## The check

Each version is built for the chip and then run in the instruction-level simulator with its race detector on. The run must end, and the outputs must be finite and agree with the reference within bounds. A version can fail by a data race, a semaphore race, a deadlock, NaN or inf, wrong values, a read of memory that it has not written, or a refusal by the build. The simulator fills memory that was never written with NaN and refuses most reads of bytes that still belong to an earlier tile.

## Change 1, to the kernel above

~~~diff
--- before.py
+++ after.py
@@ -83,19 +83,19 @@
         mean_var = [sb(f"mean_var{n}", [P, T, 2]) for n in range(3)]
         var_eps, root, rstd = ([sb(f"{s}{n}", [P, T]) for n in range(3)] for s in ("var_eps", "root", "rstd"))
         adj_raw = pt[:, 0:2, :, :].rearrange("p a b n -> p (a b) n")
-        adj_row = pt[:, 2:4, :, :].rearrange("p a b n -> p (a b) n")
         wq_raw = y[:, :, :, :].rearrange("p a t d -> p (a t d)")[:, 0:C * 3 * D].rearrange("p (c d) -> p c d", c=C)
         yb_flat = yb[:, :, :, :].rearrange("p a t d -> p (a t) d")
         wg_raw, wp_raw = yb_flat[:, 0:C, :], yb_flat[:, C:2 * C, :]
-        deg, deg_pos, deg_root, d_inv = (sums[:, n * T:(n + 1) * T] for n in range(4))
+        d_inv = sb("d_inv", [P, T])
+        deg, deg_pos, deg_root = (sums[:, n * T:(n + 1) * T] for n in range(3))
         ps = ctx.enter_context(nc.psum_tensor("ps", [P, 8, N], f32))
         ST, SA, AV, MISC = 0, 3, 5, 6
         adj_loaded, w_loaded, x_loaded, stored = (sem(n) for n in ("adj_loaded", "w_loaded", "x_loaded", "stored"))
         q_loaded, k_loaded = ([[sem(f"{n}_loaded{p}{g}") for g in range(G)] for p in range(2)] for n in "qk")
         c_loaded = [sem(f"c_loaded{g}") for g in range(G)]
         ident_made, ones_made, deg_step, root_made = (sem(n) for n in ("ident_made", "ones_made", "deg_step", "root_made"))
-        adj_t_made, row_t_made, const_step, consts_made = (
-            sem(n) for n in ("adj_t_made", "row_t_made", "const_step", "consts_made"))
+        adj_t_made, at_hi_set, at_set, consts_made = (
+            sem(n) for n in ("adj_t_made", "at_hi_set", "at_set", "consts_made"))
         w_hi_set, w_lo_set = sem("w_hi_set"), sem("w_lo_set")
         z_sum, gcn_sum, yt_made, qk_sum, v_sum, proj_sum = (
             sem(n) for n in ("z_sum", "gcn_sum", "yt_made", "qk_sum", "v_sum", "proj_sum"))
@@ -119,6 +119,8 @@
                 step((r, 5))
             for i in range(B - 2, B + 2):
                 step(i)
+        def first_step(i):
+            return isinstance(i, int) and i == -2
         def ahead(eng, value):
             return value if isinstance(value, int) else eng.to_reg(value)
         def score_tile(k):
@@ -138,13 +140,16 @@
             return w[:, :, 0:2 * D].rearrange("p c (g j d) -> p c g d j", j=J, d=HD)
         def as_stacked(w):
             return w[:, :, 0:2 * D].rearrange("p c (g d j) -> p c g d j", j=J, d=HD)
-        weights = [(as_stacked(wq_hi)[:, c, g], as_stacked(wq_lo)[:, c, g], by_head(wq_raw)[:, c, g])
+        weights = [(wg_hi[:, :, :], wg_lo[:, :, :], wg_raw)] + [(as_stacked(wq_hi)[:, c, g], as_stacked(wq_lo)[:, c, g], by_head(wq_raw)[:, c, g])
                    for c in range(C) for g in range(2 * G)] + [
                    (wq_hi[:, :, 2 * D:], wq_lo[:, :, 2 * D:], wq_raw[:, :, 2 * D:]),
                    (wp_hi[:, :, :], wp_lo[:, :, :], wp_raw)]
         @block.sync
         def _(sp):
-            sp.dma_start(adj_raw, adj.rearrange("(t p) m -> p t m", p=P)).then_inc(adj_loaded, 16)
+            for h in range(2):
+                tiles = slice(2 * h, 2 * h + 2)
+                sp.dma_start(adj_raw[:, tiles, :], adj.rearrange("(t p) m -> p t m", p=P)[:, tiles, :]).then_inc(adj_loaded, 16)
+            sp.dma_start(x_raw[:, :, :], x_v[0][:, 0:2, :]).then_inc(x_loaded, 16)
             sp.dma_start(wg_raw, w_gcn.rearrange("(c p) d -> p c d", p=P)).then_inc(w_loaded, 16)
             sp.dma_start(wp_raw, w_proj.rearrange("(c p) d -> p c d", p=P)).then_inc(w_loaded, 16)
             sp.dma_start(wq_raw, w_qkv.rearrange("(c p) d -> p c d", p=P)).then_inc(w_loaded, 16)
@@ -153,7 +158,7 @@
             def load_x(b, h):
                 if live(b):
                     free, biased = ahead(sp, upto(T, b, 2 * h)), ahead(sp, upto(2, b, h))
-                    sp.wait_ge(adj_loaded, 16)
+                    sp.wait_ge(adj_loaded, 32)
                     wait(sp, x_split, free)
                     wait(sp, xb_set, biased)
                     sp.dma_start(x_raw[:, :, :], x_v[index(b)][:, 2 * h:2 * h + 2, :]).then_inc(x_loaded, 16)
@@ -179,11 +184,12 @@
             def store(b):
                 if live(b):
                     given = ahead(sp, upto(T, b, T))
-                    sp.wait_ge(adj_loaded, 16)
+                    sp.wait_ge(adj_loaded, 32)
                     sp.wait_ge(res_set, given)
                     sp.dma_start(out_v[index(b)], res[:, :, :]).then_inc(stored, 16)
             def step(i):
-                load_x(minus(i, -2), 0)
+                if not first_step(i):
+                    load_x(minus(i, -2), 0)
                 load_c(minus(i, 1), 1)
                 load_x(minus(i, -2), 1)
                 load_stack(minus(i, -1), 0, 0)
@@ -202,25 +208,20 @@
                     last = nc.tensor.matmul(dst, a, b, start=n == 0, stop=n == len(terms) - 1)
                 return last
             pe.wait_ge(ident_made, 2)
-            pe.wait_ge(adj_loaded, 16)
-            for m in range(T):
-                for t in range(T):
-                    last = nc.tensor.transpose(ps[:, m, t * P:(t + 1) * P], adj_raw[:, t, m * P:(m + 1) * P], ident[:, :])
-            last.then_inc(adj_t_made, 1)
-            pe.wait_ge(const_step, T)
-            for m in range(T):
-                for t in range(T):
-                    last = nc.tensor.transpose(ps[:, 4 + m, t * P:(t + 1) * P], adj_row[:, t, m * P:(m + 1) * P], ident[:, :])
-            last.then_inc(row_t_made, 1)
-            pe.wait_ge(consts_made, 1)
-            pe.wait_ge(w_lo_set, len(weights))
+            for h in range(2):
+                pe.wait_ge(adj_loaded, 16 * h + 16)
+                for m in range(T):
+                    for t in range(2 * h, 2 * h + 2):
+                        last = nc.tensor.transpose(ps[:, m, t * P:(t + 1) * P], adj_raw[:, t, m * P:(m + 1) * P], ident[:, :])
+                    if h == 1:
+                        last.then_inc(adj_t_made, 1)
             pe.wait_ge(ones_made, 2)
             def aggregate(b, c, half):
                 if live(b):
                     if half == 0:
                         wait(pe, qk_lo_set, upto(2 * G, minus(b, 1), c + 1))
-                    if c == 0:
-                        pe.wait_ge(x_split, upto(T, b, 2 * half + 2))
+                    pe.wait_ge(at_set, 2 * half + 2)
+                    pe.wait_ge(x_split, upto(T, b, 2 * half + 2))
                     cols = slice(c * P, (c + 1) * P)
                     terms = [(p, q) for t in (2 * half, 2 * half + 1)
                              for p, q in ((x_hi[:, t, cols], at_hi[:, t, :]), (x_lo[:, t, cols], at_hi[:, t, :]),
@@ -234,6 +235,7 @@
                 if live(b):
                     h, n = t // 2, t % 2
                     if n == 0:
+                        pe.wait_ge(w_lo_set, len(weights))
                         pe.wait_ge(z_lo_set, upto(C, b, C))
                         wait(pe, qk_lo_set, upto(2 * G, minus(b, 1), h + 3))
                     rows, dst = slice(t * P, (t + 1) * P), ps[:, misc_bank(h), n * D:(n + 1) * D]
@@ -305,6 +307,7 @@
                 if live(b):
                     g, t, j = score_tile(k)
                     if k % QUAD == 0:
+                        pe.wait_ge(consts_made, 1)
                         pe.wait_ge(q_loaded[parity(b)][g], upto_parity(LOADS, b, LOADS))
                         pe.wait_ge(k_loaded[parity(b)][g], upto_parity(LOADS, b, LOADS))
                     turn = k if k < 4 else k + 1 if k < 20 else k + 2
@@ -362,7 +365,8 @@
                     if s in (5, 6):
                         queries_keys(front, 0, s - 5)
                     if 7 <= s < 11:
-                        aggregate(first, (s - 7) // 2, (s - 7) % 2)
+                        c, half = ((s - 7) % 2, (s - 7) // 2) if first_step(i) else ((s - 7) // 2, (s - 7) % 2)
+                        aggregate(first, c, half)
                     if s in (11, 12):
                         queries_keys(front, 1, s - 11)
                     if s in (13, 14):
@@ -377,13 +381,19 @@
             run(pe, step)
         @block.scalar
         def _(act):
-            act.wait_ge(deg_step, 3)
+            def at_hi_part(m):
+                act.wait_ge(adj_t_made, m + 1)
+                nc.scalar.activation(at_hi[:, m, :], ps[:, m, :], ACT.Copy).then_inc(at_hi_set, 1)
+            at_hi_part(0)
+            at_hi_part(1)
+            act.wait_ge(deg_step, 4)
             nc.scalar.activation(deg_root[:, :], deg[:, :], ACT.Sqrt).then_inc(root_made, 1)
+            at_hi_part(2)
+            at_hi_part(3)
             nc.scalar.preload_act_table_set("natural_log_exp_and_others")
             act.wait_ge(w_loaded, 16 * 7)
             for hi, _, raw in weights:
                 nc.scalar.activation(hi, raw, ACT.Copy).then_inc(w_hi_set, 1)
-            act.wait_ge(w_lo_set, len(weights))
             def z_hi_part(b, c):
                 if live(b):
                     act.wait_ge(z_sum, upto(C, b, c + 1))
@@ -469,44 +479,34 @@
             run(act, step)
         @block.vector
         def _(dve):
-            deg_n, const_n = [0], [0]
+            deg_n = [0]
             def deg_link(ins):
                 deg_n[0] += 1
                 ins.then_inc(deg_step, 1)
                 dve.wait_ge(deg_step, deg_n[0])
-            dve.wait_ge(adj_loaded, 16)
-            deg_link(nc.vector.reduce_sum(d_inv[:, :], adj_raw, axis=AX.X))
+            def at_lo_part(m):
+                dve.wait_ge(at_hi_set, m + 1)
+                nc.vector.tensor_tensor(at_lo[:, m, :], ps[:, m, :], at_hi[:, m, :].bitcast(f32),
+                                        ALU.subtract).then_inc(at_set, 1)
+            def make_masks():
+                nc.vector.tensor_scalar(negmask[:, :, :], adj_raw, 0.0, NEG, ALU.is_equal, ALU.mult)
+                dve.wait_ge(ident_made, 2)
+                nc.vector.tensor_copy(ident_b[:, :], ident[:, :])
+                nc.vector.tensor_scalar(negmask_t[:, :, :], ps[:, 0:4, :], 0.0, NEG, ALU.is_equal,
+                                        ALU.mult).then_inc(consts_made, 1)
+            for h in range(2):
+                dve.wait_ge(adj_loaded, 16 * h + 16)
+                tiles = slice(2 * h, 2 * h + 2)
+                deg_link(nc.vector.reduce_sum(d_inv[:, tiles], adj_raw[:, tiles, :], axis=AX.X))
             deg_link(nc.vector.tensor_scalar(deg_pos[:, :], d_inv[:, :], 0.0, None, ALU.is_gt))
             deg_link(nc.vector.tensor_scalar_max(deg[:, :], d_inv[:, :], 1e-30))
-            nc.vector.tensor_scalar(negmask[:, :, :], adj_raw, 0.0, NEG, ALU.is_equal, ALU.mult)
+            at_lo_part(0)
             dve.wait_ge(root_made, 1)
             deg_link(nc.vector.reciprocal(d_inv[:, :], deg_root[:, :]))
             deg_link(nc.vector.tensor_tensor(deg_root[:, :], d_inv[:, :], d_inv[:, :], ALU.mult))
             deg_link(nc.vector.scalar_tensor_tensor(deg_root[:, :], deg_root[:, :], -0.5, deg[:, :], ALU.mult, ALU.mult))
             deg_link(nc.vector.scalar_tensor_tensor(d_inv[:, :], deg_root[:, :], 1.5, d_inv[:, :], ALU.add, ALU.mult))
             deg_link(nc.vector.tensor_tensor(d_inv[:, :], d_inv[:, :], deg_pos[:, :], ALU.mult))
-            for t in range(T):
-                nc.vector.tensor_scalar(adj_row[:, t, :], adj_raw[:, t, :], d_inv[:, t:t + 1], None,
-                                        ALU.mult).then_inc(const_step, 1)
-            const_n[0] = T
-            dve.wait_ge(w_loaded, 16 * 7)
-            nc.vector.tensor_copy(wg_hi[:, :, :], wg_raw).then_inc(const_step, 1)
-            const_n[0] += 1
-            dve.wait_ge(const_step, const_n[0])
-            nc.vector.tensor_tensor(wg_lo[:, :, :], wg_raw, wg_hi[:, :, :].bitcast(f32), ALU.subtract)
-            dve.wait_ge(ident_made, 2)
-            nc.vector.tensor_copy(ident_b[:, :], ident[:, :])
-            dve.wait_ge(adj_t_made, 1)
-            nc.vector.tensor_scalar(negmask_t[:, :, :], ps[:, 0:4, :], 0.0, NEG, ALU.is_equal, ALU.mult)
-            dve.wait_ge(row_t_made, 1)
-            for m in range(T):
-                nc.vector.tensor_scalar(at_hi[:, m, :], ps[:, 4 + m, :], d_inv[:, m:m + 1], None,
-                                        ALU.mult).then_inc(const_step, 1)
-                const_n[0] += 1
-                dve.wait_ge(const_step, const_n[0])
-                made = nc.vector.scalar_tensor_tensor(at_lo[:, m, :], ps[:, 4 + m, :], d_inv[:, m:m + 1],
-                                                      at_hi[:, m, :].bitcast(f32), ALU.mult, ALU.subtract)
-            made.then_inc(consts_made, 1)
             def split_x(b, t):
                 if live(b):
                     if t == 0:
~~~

__________

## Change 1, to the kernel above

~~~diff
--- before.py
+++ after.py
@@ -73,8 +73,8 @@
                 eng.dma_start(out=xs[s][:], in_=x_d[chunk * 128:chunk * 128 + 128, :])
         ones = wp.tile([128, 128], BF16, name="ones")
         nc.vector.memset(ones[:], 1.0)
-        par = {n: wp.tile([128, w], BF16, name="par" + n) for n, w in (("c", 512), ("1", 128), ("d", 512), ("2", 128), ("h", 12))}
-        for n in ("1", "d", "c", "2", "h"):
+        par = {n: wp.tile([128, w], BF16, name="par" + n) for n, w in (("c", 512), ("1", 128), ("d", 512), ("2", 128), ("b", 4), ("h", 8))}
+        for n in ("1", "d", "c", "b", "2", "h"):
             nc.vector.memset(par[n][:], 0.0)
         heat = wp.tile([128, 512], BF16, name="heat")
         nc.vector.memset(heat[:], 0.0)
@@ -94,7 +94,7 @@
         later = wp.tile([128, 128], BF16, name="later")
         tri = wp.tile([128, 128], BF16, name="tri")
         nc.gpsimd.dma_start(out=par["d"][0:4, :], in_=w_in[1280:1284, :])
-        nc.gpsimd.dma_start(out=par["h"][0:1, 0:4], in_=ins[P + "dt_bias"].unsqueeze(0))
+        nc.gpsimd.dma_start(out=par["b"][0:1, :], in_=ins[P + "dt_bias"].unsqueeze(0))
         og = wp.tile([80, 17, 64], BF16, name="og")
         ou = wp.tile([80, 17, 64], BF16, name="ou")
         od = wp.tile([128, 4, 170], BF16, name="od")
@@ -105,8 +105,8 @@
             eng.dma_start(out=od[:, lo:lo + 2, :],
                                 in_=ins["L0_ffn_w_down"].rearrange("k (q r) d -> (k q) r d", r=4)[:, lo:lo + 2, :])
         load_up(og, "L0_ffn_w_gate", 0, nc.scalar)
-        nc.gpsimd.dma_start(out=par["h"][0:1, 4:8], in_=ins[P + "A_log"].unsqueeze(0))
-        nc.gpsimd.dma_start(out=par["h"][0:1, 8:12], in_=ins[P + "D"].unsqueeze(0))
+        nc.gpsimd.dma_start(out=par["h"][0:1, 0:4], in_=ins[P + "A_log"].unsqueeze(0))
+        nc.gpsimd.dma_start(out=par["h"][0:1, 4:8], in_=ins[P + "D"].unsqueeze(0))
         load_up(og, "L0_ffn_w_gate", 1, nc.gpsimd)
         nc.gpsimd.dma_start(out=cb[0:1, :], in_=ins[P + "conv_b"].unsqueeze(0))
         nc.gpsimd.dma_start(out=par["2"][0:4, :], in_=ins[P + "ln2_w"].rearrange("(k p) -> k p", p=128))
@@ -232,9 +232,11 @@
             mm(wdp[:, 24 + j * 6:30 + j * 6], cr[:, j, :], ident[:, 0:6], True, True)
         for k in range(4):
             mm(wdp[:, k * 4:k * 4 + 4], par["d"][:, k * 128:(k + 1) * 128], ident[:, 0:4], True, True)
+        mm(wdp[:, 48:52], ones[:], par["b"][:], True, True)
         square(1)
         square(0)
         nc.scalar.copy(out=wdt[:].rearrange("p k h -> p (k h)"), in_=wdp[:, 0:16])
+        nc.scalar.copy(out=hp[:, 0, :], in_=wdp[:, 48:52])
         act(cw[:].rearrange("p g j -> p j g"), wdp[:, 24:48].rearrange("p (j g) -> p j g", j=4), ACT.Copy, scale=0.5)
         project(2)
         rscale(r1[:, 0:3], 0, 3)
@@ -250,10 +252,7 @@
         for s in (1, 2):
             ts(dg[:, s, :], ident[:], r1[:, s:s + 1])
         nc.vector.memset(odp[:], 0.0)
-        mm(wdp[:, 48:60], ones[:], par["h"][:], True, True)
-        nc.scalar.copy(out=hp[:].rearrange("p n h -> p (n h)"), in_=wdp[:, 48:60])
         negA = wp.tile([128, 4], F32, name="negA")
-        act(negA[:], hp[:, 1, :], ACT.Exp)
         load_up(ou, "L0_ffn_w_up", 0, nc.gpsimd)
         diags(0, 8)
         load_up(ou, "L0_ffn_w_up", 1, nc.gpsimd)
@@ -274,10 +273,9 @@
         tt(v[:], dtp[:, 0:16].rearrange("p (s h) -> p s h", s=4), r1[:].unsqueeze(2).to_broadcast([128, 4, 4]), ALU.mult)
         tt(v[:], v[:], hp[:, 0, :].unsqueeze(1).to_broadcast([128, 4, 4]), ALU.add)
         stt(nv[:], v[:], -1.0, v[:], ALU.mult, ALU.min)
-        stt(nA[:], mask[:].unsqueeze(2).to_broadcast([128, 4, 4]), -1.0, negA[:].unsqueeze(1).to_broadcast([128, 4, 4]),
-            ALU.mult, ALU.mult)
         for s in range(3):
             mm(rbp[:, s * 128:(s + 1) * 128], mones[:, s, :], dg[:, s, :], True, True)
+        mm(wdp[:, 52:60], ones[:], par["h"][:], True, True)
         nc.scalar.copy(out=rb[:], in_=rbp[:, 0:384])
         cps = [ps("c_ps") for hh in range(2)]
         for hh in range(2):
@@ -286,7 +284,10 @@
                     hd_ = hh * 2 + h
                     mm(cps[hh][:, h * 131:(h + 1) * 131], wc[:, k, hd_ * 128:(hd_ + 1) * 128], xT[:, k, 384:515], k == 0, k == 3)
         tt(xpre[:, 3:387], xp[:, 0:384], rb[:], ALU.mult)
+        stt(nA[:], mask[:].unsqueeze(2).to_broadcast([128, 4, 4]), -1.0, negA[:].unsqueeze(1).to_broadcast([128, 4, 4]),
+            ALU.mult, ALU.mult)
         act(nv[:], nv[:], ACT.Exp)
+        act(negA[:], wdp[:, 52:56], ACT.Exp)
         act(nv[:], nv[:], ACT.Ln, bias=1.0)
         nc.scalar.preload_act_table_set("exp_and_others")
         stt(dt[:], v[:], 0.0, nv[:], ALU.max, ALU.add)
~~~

__________

- **Problem to work on**:
List every line above that contains the word "ahead".

- **Response**:
         def ahead(eng, value):
                     free, biased = ahead(sp, upto(T, b, 2 * h)), ahead(sp, upto(2, b, h))
                     given = ahead(sp, upto(T, b, T))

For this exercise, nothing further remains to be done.